:: Data for processing ::
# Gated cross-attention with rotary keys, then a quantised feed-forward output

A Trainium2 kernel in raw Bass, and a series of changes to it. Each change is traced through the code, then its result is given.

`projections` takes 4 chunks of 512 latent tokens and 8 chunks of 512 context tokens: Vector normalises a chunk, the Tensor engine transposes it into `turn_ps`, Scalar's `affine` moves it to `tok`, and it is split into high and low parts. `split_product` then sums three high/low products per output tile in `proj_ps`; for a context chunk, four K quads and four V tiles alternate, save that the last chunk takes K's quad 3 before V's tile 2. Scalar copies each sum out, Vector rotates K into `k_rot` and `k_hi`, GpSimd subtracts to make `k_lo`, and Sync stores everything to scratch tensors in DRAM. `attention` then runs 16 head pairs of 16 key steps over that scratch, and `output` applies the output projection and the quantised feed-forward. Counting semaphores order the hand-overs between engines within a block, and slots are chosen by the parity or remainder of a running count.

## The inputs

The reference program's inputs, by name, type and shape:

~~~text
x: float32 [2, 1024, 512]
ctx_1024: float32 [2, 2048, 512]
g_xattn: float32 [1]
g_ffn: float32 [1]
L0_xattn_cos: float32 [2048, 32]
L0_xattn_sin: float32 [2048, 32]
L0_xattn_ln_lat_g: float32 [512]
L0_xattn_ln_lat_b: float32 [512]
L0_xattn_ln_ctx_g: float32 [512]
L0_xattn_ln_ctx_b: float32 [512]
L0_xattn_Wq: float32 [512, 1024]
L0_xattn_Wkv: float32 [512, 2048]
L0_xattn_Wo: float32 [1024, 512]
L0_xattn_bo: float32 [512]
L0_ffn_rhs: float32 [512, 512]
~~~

:: Assigned task ::
Only the lines from the one holding "L0_xattn_bo: float32 [512]" to the end of the listing are to be written out, word for word.

:: Task solution ::
L0_xattn_bo: float32 [512]
L0_ffn_rhs: float32 [512, 512]
~~~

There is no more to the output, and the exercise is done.